=== The problem ===
Sift the material for lines containing "split", and return them.

=== Exercise input ===
────────────────────

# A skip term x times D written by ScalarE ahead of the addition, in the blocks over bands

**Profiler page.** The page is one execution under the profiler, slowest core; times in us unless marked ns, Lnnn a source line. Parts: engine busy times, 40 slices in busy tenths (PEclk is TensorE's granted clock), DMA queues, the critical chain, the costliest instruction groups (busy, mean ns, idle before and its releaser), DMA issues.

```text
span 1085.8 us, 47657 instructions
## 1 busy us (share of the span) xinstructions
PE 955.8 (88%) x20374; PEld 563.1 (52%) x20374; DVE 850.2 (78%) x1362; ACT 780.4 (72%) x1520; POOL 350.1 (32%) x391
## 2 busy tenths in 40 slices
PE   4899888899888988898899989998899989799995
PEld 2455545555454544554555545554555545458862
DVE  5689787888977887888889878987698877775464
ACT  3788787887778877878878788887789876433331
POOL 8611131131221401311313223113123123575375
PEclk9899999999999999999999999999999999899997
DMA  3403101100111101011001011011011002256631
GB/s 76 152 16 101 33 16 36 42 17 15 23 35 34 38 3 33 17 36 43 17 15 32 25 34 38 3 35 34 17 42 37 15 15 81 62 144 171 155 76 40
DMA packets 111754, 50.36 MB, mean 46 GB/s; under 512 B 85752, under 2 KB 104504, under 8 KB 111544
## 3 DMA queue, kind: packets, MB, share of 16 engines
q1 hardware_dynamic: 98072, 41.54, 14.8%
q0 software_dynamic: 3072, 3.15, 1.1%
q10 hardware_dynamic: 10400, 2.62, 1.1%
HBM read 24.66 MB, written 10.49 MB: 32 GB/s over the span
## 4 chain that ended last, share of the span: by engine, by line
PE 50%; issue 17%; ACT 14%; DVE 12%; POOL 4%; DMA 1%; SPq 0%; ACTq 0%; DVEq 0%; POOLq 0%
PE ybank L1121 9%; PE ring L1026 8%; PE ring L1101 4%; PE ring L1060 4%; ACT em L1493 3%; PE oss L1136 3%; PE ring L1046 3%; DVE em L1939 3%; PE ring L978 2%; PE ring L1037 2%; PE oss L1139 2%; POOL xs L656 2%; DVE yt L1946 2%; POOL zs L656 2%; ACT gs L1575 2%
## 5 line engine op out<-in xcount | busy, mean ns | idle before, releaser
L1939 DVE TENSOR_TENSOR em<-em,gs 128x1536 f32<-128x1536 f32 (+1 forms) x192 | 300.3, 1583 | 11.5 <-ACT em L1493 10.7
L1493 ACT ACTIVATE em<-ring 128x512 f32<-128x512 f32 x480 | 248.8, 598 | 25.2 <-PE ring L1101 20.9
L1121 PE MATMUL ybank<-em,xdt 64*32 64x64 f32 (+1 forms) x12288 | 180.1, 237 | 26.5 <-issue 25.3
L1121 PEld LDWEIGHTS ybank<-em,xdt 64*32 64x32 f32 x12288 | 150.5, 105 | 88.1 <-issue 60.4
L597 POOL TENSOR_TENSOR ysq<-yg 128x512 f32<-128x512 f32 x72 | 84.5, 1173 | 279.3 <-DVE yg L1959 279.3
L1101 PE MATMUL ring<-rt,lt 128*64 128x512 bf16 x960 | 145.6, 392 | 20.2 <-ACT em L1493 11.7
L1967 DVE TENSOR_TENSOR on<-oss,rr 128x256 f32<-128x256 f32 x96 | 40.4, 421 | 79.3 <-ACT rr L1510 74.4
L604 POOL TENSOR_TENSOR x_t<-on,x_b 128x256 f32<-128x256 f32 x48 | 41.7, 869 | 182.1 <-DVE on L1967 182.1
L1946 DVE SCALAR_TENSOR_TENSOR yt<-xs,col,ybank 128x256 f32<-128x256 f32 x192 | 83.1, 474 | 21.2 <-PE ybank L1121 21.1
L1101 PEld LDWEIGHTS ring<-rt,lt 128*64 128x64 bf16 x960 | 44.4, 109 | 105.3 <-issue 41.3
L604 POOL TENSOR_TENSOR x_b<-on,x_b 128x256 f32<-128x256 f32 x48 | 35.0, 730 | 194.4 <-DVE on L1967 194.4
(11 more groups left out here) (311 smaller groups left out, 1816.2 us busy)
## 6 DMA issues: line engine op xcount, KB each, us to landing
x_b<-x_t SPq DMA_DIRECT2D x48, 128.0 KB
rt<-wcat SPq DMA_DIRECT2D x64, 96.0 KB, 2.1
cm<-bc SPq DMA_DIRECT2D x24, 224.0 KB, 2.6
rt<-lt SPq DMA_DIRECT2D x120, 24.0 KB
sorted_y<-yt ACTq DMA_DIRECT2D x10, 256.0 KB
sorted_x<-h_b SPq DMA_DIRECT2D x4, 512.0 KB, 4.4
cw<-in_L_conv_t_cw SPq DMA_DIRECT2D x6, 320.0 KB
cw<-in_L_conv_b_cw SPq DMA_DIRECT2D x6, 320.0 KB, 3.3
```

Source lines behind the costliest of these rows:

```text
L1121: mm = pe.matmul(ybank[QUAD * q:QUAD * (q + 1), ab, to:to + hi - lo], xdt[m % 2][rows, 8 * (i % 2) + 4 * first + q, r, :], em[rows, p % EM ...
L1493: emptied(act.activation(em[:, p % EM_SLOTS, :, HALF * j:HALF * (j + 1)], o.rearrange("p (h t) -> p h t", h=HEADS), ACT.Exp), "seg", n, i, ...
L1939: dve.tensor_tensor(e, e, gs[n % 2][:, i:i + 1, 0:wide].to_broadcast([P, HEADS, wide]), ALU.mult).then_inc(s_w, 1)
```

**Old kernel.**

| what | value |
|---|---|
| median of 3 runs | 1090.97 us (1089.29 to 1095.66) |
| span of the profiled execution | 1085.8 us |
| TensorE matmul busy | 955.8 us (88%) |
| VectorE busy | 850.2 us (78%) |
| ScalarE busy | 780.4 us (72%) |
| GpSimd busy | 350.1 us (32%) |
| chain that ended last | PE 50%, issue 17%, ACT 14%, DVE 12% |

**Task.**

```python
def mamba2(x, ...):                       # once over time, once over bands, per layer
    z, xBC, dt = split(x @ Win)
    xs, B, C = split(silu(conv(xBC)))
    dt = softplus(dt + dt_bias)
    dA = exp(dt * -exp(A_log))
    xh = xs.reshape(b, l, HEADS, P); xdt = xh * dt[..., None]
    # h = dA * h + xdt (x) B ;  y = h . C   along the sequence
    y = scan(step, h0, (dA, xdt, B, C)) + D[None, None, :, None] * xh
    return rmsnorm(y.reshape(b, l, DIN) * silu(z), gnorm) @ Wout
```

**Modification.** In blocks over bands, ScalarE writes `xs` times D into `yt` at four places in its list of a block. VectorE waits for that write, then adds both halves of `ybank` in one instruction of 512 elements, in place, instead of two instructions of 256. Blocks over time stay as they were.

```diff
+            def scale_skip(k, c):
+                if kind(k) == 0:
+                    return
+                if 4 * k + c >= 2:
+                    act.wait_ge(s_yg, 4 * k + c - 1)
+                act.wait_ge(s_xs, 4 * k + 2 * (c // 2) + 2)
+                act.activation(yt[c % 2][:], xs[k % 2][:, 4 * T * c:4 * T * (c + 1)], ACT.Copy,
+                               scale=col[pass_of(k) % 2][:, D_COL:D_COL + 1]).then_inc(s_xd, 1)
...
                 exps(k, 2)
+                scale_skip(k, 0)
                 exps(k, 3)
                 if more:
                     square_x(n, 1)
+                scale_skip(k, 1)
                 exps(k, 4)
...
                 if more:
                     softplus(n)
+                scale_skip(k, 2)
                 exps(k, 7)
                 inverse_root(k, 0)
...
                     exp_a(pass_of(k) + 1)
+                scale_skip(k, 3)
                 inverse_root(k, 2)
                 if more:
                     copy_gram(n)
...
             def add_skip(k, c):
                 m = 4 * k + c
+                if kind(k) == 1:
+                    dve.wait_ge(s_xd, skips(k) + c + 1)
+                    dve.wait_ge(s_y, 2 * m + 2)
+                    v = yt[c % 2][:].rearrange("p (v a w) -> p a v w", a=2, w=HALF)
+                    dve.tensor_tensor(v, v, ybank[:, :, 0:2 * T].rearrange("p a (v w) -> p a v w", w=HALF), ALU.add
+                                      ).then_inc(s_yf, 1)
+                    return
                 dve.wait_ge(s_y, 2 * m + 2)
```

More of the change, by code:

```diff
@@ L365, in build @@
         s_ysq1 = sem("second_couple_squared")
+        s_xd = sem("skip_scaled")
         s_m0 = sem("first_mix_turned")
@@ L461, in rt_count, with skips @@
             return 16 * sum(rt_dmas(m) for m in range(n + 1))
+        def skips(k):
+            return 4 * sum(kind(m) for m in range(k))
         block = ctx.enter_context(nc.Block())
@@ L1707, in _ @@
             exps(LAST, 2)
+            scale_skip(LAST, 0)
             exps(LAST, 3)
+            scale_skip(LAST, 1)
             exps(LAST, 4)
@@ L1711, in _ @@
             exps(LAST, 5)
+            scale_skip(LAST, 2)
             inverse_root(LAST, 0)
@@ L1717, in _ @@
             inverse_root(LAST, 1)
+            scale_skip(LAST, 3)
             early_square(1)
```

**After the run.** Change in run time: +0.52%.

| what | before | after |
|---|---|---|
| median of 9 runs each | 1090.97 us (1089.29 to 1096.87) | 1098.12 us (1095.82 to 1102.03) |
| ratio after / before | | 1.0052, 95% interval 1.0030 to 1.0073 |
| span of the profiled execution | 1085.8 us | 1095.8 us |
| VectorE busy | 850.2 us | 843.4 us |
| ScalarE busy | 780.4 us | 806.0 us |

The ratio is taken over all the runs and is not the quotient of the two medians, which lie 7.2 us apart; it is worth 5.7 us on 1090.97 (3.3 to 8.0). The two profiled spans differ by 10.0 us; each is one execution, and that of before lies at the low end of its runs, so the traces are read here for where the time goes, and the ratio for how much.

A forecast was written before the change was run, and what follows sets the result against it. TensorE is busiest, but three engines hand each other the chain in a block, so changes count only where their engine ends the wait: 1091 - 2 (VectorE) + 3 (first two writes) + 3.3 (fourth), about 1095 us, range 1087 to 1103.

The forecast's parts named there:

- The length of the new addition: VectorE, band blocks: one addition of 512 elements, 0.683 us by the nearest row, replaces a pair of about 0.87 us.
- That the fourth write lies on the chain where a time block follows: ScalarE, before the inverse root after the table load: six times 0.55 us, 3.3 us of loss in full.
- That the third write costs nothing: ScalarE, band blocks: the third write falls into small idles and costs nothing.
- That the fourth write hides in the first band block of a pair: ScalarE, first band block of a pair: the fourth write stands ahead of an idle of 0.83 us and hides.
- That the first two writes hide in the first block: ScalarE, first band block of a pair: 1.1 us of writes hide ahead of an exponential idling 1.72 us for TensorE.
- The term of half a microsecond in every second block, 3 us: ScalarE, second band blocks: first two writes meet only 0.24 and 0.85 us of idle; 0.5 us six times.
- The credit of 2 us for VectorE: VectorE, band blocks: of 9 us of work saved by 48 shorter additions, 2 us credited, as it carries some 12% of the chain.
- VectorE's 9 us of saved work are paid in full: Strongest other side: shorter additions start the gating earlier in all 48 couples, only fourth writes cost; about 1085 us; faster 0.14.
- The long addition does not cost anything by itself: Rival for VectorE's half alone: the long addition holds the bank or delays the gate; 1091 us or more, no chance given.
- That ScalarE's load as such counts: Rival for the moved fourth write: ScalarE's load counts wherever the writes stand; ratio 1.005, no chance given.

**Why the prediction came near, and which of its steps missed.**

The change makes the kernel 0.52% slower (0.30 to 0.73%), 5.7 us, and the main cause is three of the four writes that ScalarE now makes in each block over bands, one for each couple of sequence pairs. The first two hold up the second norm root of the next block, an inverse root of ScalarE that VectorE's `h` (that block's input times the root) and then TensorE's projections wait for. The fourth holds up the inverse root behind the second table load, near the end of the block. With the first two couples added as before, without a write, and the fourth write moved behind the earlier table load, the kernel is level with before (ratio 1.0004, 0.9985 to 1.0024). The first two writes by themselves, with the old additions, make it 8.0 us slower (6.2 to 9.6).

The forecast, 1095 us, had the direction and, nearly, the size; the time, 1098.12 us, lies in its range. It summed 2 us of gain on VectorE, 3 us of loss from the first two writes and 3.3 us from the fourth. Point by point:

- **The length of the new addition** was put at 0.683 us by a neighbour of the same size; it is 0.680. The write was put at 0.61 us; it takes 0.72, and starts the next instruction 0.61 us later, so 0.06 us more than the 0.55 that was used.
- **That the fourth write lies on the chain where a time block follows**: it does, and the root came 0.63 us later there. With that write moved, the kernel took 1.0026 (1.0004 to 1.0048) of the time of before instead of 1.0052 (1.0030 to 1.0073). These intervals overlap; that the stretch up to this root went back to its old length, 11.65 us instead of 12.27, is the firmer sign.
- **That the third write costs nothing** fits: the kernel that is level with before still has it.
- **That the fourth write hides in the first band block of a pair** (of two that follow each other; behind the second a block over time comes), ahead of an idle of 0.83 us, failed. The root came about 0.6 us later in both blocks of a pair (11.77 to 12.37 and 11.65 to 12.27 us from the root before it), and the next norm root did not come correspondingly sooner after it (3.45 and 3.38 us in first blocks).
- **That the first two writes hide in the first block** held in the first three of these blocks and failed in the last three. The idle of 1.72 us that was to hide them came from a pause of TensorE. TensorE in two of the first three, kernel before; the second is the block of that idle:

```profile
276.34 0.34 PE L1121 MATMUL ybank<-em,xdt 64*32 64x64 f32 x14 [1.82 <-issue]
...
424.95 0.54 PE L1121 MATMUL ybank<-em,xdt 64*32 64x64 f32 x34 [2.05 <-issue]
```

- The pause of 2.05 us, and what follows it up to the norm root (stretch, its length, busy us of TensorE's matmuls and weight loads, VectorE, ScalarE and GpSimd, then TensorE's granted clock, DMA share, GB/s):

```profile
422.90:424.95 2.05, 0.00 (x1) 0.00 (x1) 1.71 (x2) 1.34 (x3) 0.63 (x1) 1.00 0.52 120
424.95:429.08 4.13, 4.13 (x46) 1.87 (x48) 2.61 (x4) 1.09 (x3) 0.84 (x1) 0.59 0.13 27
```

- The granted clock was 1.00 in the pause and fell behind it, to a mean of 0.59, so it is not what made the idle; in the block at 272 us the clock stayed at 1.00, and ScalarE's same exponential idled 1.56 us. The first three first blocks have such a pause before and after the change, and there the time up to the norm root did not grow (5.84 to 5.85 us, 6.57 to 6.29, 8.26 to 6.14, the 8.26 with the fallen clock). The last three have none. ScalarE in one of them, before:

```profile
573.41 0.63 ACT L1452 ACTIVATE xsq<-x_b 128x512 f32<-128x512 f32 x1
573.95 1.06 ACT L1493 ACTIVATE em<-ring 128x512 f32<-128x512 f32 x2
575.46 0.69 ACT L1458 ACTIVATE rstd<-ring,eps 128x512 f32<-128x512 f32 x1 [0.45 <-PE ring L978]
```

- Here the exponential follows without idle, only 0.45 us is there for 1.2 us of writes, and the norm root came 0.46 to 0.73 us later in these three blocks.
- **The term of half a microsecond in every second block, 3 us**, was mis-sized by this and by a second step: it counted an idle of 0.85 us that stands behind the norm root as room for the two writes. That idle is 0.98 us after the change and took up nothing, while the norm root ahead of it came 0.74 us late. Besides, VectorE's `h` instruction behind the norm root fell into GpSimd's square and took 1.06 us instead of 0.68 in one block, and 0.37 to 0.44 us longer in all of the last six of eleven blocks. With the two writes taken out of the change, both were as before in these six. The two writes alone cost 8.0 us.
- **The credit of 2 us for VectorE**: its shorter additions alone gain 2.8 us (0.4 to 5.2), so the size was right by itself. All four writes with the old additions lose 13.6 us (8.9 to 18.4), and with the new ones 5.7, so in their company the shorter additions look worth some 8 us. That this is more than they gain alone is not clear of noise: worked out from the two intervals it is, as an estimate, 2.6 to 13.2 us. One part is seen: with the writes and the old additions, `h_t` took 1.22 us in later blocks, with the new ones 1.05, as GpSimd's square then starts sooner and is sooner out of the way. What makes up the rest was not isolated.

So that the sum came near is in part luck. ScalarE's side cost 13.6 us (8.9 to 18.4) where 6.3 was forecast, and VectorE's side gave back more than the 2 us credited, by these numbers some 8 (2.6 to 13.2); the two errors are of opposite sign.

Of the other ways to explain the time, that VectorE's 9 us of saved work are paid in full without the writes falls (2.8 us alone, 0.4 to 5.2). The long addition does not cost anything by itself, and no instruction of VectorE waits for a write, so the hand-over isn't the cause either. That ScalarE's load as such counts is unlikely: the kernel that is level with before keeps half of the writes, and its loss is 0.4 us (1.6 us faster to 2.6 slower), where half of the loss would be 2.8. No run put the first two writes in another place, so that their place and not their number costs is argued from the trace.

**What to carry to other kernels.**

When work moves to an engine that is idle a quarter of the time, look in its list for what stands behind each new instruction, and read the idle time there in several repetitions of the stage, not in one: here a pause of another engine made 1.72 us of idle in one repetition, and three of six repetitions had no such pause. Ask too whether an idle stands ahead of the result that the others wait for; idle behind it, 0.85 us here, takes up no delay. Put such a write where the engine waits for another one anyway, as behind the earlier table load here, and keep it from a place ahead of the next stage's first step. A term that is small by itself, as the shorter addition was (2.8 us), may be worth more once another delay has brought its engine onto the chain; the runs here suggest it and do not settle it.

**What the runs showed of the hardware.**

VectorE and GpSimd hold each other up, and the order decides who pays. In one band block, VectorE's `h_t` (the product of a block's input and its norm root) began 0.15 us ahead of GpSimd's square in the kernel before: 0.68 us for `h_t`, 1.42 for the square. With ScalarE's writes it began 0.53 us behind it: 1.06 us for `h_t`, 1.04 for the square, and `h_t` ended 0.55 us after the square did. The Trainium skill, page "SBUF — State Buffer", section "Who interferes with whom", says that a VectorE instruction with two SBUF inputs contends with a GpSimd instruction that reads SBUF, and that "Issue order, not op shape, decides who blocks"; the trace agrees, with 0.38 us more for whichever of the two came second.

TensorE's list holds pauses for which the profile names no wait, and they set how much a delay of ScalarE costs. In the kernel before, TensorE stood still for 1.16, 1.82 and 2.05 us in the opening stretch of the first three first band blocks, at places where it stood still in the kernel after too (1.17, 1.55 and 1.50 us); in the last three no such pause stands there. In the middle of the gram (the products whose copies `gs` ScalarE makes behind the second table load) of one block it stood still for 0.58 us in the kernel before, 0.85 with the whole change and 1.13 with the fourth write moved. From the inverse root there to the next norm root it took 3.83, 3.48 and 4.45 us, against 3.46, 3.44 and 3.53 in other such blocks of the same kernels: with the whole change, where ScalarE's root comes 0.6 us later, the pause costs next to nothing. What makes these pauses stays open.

────────────────────

=== Finished exercise ===
    z, xBC, dt = split(x @ Win)
    xs, B, C = split(silu(conv(xBC)))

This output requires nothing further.